How you can help your inattentive child at school
Dr. Zamora offers these helpful strategies for academic success:
- Get an evaluation for your child as soon as you suspect something may be wrong.
- Reach out to your child’s teachers regularly; most are willing to provide extra help.
- Enlist a neuropsychologist to advocate for getting your child accommodations in school through a 504 Plan or an Individual Education Plan (IEP).
Based on his experience advocating for ADHD children within the school system, Dr. Zamora believes that to help students with inattentive ADHD, it’s important to note when they become frustrated. “If you have a child who is very inattentive and they are struggling to complete their work without a lot of prompting and reminders,” he explains, “that child is going to likely present as more frustrated, and easily exasperated by their academic and inattentive challenges.” Recognizing frustration early on can aid in an earlier ADHD diagnosis, allowing children to receive academic accommodations and treatments so they don’t fall behind their peers.
One of my most important roles as a parent was to advocate for my son with the school system and teach him to advocate for himself.

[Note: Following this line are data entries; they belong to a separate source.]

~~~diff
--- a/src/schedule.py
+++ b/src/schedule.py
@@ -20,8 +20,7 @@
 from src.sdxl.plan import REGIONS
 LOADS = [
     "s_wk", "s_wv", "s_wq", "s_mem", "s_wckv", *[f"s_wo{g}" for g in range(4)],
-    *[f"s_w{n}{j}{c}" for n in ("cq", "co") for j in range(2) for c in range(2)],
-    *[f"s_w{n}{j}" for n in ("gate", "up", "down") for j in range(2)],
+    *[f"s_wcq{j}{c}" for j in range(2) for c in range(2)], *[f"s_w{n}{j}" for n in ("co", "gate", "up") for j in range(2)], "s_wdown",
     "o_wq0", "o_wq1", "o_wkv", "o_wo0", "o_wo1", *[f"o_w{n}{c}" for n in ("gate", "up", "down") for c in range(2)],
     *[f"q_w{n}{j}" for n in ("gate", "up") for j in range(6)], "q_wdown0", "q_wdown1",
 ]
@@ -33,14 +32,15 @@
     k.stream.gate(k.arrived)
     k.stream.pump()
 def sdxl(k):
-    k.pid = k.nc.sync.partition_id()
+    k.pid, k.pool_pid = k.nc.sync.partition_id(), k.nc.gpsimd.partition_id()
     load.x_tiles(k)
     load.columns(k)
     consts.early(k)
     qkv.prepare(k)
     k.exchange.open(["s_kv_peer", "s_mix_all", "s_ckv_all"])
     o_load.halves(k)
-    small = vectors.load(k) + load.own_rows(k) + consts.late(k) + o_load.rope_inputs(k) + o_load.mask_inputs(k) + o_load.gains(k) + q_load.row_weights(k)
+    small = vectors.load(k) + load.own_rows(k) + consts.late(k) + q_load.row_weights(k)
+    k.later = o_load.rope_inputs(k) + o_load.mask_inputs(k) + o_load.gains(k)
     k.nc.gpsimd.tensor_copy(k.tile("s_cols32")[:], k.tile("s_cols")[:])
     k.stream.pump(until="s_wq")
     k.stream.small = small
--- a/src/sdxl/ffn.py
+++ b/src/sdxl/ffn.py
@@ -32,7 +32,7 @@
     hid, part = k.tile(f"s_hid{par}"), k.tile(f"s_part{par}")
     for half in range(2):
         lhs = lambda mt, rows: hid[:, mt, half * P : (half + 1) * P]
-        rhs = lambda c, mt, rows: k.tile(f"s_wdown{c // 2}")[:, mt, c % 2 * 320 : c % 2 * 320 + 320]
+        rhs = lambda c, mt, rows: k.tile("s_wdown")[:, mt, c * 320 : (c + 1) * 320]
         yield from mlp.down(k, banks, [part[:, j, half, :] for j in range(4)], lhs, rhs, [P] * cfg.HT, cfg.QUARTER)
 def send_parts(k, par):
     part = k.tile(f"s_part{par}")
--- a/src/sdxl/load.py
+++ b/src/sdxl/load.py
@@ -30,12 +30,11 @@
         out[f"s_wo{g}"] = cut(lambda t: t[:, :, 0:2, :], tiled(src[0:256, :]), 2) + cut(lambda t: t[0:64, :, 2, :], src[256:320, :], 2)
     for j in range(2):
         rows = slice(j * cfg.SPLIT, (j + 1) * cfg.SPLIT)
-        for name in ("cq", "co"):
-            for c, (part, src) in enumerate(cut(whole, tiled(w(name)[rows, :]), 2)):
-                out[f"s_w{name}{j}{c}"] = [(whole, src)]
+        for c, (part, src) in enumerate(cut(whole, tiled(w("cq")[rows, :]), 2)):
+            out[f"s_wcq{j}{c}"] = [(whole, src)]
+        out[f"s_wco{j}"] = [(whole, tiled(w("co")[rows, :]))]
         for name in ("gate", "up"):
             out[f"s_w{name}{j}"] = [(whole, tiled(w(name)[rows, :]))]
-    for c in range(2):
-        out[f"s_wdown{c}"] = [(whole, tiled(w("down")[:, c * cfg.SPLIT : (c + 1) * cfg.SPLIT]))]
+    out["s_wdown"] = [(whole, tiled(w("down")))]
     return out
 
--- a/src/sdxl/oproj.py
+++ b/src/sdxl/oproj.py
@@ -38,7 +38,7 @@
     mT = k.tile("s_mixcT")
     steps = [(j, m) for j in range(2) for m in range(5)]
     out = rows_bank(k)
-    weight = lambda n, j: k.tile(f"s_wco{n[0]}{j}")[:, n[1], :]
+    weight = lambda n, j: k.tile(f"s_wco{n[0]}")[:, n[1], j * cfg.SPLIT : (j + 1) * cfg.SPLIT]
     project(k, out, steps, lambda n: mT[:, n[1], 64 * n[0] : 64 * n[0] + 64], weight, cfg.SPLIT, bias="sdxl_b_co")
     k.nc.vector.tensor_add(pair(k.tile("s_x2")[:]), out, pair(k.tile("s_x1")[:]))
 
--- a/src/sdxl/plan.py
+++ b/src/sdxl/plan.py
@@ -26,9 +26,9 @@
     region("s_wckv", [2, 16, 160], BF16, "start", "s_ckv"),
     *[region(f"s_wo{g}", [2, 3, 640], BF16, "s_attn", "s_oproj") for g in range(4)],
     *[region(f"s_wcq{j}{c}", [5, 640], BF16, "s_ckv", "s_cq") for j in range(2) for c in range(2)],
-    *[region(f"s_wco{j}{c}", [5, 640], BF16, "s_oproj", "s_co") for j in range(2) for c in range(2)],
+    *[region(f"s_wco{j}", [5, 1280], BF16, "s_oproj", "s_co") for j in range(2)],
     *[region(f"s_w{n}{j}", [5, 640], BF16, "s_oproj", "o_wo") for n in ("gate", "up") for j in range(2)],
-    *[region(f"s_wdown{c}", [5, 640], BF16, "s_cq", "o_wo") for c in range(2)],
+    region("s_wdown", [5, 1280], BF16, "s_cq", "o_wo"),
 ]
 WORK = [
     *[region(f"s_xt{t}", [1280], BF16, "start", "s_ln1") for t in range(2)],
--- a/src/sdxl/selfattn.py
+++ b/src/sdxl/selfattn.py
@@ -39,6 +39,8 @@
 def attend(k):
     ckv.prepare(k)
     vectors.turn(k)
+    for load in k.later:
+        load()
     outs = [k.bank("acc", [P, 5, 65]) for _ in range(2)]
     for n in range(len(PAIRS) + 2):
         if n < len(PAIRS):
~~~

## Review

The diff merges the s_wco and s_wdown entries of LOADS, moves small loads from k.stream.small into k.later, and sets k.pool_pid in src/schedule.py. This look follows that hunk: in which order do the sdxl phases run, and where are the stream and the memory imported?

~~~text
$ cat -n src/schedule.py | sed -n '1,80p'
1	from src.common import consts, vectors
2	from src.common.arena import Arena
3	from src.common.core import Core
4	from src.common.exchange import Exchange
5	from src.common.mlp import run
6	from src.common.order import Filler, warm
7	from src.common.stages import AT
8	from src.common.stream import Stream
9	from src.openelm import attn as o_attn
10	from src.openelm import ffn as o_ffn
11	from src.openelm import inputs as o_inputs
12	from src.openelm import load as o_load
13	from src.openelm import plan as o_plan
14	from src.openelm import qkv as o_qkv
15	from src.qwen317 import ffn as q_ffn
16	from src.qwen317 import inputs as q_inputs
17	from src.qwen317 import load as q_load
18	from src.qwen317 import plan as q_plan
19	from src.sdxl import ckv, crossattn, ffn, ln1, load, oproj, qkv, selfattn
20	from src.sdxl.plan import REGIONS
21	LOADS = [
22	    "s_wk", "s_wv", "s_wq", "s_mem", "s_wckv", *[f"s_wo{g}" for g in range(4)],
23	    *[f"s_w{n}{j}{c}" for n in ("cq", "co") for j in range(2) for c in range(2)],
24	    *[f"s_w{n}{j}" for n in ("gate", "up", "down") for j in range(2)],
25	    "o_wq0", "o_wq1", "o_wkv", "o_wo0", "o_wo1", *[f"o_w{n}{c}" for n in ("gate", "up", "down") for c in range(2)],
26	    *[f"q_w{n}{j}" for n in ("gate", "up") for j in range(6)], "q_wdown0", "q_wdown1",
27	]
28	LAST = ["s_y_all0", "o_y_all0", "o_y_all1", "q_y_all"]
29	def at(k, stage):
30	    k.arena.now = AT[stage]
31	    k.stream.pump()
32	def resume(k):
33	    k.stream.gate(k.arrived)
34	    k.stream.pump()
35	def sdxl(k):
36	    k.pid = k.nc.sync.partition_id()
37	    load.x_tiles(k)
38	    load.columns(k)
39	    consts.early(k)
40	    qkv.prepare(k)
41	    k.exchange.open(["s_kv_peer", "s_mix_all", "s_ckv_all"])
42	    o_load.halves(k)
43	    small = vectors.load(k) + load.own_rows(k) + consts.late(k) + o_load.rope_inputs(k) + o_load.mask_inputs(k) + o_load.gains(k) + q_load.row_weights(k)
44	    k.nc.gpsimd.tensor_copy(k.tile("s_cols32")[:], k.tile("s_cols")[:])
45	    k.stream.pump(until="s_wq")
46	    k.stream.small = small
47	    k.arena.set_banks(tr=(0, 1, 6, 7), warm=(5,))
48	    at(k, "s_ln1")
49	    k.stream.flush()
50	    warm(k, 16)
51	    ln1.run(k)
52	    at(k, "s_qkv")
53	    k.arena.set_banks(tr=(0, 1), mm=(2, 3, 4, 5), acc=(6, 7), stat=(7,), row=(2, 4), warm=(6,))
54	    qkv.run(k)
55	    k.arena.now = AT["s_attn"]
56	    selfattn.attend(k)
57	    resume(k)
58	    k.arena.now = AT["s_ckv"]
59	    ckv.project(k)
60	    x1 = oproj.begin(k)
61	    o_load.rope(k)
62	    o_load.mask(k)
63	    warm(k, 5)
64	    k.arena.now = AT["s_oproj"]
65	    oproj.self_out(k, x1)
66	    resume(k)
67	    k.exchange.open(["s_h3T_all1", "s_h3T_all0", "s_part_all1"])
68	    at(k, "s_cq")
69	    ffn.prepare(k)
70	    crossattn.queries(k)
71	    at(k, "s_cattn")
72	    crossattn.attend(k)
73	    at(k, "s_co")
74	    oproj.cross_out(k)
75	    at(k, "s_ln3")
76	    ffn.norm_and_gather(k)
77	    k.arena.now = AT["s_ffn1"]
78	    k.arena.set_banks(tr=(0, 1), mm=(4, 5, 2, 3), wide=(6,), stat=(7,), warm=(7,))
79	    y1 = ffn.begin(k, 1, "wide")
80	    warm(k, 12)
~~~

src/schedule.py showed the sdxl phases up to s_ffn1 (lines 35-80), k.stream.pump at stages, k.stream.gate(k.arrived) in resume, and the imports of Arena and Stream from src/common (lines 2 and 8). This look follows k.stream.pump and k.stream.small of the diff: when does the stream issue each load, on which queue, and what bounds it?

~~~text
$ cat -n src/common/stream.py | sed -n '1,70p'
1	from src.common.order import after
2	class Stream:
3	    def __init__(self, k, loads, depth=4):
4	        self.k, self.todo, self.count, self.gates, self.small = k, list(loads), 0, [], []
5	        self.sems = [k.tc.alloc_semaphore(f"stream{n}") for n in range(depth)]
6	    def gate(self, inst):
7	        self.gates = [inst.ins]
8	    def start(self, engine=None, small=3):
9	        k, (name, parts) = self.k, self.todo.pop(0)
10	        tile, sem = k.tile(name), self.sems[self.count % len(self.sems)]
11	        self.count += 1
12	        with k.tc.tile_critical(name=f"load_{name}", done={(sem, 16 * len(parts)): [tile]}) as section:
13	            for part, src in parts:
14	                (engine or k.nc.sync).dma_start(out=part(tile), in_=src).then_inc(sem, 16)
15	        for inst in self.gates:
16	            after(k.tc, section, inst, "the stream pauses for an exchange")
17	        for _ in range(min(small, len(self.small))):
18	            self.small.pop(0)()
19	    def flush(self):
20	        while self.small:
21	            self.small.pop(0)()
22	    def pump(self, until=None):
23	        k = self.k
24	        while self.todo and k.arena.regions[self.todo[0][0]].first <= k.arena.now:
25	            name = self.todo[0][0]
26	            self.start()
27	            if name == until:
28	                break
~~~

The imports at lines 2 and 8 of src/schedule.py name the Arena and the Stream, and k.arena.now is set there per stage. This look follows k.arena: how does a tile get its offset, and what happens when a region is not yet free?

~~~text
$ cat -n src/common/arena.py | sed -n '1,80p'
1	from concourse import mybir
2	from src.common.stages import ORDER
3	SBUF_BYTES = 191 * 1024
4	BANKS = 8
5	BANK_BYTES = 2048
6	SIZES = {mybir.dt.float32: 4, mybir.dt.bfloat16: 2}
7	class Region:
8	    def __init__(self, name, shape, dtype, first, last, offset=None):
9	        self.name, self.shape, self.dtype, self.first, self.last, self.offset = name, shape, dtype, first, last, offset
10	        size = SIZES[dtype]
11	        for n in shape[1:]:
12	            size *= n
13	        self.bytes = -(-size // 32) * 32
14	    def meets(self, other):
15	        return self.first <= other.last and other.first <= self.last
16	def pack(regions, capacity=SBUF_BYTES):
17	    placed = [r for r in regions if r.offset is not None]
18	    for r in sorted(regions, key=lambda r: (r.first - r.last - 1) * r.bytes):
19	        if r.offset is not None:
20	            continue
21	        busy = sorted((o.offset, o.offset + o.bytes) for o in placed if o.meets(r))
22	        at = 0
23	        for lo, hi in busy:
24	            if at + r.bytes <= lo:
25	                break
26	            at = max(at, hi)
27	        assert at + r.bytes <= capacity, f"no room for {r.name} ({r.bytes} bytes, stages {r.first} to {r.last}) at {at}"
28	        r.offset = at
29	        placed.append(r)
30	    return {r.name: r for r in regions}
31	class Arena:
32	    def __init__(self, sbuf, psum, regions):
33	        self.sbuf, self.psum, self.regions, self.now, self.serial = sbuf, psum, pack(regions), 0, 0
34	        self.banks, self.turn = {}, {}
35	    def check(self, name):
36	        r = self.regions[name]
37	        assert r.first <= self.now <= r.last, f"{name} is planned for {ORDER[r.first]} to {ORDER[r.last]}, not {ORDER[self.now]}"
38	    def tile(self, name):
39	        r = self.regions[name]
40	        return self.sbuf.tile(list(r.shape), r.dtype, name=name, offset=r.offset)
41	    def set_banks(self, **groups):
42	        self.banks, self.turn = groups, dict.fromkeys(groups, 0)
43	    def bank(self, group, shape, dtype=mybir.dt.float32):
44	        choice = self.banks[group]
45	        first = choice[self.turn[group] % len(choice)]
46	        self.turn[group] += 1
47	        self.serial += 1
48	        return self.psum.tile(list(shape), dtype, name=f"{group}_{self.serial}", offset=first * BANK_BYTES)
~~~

Knowing that my son’s performance did not always reflect his capabilities, I emailed his middle and high school teachers at the beginning of each semester detailing his ADHD, his weaknesses, and, most importantly, his strengths. I was pleasantly surprised that the reaction from many of the teachers over the years was positive; they were grateful for parental communication and support.
How you can help your inattentive child at home
To help manage your child’s ADHD at home, Dr. Zamora recommends:
- Creating a structured environment
- Being consistent and establishing routines
- Using checklists or visual aids to help with task completion
- Providing positive reinforcement and rewards for desired behaviors
One lesson it took a while for me to learn was how important it was to work with my son’s inattentive ADHD brain. I had to involve him when coming up with strategies to help him manage his symptoms. For example, we were only able to set up an organizational system that worked for my son after we worked together. I was trying to get him to use organizational tools that worked for me, not realizing that my son will never, for example, put something away in a bin and then put the bin on a shelf.
As parents, we shouldn’t limit our thinking to just figuring out how to manage our child’s ADHD symptoms. We also need to encourage their strengths and passions. Kids with ADHD are often creative, excellent problem solvers, and outside-the-box thinkers. Encouraging my son’s passion for learning about outer space and rockets led him to become a national finalist in a NASA-sponsored contest about going to Mars. He’s now thriving as a college freshman at a small aviation and aerospace university.
I like to think of my son as a smart, creative, fearless, forgetful, emotional whirlwind of disorganization. There is more to ADHD than hyperactivity. Rethinking our ideas about how ADHD presents in children can aid in earlier diagnosis and treatment of the inattentive subtype.
Frequently Asked Questions
Some signs of inattentive ADHD include difficulty paying attention to details, forgetfulness, and losing important items. Children with inattentive ADHD also struggle with planning and organization.
You can help your child with inattentive ADHD by working with your child’s teachers to provide extra support. It is also helpful to create a structured environment at home. You can help your child establish routines and use checklists or visual aids to stay on task.